The biggest missing links from the budget announcements, as consistent with previous years of Modi-led BJP government, are in two areas: higher education and improved healthcare access. The utter lack of priority showcased by the current government in creating an enabling environment for both these areas have been a bane for India’s current social development state. While unemployment rate has peaked for the youth to more than 6% (highest in four decades), increasing institutional and financial access to both, higher education and medical care (with rising out of pocket healthcare costs) are major concerns.
Also, with the direct and indirect tax concessions made for lower income groups and small companies along with increased outlays on revenue expenditure side (say, the increase in defense allocations to Rs 3 lakh crore), the overall fiscal landscape (and consolidation path) is likely to stay eroded in years to come. A more exclusive focus on reduction in government debt to GDP ratio (as announced in the Budget speech) to say 40-45% of GDP too needs a much planned, coordinated approach.

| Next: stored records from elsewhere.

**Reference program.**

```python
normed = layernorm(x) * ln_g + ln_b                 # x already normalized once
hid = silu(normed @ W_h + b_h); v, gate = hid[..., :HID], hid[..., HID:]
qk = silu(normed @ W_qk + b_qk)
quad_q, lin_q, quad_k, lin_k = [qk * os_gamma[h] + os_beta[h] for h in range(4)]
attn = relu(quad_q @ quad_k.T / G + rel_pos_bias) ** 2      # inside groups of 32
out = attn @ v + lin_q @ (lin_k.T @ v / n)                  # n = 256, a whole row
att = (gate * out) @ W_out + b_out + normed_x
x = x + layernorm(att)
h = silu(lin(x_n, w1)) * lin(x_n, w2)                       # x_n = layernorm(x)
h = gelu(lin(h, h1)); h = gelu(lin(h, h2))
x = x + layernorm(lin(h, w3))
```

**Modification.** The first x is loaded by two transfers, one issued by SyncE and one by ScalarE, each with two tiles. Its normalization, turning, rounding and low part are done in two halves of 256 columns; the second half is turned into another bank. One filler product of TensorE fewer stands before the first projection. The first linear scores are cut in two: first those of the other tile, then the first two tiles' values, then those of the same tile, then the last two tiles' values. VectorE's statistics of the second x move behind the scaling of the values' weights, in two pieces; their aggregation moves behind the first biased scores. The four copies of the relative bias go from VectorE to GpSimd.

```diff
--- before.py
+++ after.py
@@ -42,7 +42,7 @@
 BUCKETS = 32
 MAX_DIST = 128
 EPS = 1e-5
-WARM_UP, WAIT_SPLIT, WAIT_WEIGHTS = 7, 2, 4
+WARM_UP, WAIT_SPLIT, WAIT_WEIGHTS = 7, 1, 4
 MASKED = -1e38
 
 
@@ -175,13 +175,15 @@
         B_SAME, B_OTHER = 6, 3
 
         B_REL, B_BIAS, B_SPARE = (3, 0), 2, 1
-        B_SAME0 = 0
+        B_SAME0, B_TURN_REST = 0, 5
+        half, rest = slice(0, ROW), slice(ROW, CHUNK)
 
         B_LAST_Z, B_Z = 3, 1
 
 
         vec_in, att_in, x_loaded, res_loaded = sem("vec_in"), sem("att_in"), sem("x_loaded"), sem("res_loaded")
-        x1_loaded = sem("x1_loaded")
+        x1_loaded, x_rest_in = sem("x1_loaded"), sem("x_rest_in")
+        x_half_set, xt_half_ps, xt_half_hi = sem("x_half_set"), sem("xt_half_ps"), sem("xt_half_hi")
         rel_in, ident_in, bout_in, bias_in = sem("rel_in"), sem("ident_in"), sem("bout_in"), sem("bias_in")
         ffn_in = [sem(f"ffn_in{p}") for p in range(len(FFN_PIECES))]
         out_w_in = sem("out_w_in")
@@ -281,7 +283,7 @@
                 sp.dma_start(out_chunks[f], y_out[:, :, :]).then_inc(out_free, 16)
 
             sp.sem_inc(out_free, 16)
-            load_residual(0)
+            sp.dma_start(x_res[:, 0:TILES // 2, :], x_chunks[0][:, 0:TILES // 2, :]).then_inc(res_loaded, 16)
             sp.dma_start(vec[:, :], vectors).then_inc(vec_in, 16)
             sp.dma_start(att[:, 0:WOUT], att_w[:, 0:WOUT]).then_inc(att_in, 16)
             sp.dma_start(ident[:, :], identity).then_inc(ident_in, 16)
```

India, so far, is one of the rare developing economies with a reasonably balanced government to debt GDP ratio (say, as compared to China’s mounting debt burden) and a fiscal consolidation plan. While I do feel that, in absence of high domestic private investment levels, the government can afford to invest more and relax its fiscal deficit target slightly (say, to 3.5% of GDP), if and only if the GDP continues to grow at a 7.5-8% level in real terms (and 11.5-12% in nominal terms). Still, working on a fiscal consolidation path needs to be any government’s priority, especially in an inflation sensitive large economy like India.
Overall, the budget boutique from the government blends a mixed purpose for its citizens now, and especially in the years ahead. While incentives for lower-middle income groups and vulnerable farmers are welcome in the state of crisis-like situation we are in, on addressing the status-quo in areas such as employment creation (across sectors), ensuring women-led development and prioritizing educational access and healthcare affordability, this Budget fails to strike a chord.
Deepanshu Mohan is assistant professor of economics at Jindal School of International Affairs, O.P. Global Jindal University.